Setting out with this position, I proceed to remark that, from what I learn through Mr. Opdyke, who has just seen Mr. Chase, it is not certain that Mr. Chase would take a place in the Cabinet unless it were offered to him early. He is not inclined to do it at all, preferring a seat in the Senate; and there are, I am told, some personal reasons, and others, connected with the choice of his successor in the Senate, that will, if the offer were delayed, induce him to remain where he is. I am not a judge of the force of these reasons, but am only certain that they exist. The only occasion for delaying is the hope of satisfying Mr. Cameron and his friends. It is thought by some who know him to be very tenacious of his purposes, that there is no probability of doing this effectually, whether the appointment of Mr. Chase be delayed or not. If, however, it be possible to satisfy him, it is to be considered whether it will not be as easy to do it after the offer be made to Mr. Chase as now, and whether the hope of obtaining better terms for him will not induce Mr. Cameron to affect to spurn any reconciliation as long as the appointment which he expects is kept open. One thing, however, is perfectly clear — that, by losing the chance of securing the services of Mr. Chase in the Treasury department, both the country and the Republican party will lose infinitely more than the administration could possibly suffer from the enmity of Mr. Cameron and his adherents.

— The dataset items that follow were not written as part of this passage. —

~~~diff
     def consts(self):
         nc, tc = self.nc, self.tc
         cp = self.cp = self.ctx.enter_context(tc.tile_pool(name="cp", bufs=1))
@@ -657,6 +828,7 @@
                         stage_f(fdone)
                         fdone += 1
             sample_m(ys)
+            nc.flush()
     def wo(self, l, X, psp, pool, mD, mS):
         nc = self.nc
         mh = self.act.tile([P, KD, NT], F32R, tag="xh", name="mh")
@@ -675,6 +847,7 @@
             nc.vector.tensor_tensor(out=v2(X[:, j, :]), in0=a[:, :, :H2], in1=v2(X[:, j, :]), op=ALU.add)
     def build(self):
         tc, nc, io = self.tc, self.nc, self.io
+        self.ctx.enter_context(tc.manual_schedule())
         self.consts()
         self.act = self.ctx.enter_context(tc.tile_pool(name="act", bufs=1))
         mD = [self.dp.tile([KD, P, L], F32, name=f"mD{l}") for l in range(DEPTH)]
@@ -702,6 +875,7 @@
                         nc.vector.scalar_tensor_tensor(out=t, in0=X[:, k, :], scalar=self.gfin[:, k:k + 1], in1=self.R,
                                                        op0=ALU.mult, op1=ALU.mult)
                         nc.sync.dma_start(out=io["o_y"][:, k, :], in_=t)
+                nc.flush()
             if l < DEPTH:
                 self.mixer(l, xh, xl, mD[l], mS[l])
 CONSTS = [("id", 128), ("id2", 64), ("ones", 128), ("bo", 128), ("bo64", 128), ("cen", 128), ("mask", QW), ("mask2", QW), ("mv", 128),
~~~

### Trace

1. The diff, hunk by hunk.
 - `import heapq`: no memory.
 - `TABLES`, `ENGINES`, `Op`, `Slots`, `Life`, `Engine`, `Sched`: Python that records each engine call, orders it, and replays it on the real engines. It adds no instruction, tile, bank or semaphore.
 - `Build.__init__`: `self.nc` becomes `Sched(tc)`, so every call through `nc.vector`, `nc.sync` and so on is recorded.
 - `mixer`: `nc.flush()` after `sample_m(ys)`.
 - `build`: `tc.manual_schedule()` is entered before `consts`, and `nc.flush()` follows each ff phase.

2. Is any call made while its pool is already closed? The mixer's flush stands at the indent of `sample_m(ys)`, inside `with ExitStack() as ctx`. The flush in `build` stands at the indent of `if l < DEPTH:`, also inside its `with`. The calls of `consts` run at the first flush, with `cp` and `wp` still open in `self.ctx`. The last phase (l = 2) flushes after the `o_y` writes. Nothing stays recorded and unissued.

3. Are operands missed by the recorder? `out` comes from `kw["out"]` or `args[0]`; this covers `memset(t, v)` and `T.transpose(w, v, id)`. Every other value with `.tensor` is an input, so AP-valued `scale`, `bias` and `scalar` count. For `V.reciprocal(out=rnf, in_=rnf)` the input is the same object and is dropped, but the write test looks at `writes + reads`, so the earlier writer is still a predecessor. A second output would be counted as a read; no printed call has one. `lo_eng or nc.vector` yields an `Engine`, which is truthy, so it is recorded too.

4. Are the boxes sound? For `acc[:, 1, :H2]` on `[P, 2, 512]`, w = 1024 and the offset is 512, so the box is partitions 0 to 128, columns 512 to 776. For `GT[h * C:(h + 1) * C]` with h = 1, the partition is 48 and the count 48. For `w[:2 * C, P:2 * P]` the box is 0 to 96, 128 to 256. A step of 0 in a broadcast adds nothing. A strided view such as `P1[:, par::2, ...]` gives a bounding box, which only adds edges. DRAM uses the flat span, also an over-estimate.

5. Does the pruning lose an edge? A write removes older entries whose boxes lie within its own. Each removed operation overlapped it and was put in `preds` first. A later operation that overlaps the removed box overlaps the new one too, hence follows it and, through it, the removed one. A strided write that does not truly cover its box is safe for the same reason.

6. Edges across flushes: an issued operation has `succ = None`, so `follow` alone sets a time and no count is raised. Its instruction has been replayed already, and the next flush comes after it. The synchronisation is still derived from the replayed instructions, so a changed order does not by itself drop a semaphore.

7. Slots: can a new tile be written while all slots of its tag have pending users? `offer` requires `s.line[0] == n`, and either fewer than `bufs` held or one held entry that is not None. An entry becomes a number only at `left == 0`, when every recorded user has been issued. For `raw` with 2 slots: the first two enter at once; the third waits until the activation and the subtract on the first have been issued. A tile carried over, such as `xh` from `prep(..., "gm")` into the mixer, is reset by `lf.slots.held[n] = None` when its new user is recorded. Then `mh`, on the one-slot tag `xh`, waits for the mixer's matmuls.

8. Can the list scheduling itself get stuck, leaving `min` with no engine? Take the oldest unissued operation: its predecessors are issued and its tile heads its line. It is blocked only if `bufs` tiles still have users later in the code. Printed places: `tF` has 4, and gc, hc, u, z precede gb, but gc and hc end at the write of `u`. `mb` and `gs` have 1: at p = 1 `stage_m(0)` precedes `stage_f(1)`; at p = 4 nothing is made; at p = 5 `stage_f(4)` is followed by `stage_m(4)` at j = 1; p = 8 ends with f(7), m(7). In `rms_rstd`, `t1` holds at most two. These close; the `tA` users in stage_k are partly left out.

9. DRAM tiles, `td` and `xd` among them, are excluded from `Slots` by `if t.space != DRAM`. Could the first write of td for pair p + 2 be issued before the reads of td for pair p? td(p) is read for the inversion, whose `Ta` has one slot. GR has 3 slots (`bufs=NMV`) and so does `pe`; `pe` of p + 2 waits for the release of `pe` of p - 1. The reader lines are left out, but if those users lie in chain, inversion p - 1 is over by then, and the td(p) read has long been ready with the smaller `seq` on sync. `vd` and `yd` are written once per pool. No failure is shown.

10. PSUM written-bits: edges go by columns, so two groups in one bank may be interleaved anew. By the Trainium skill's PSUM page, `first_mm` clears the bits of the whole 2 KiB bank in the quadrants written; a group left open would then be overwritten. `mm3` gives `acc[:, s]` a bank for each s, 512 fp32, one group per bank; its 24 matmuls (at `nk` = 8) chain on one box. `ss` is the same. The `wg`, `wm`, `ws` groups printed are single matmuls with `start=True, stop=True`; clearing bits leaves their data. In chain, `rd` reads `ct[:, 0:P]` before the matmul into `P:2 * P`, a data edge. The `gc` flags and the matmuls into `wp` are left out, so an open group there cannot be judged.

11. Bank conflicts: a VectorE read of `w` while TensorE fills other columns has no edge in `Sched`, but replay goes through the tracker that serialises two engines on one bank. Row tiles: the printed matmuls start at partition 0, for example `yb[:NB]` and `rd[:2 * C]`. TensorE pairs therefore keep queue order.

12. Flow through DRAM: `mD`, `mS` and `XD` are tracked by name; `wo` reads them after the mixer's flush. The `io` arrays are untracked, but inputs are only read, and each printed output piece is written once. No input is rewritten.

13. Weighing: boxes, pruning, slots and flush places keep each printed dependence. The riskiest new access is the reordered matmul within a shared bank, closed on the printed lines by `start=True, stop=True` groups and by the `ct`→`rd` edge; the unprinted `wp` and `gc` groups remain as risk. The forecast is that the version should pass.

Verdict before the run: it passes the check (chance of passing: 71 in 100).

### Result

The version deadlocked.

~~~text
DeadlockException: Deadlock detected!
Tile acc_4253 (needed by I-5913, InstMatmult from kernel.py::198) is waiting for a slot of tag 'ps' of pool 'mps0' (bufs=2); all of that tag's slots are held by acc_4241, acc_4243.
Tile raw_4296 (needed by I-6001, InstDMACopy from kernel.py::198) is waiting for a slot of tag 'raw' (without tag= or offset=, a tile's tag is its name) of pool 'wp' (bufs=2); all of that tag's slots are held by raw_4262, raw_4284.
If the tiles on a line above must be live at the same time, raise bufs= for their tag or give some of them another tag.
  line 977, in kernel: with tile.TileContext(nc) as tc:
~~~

I leave this subject here, that I may say a single word upon another. I learn from Mr. Opdyke that, in a letter written to you some time since on the subject of “protection,” I did not make myself fully understood. I thought I had clearly expressed my meaning when I said that those who thought with me were “willing that this should be an open question.” I wished merely to express a hope that the administration would not throw its entire influence on the side of protection. The Republican party, not being agreed among themselves in regard to this matter, the [cabinet] policy, it seems to me, should be extremely moderate, and not calculated to disaffect either side.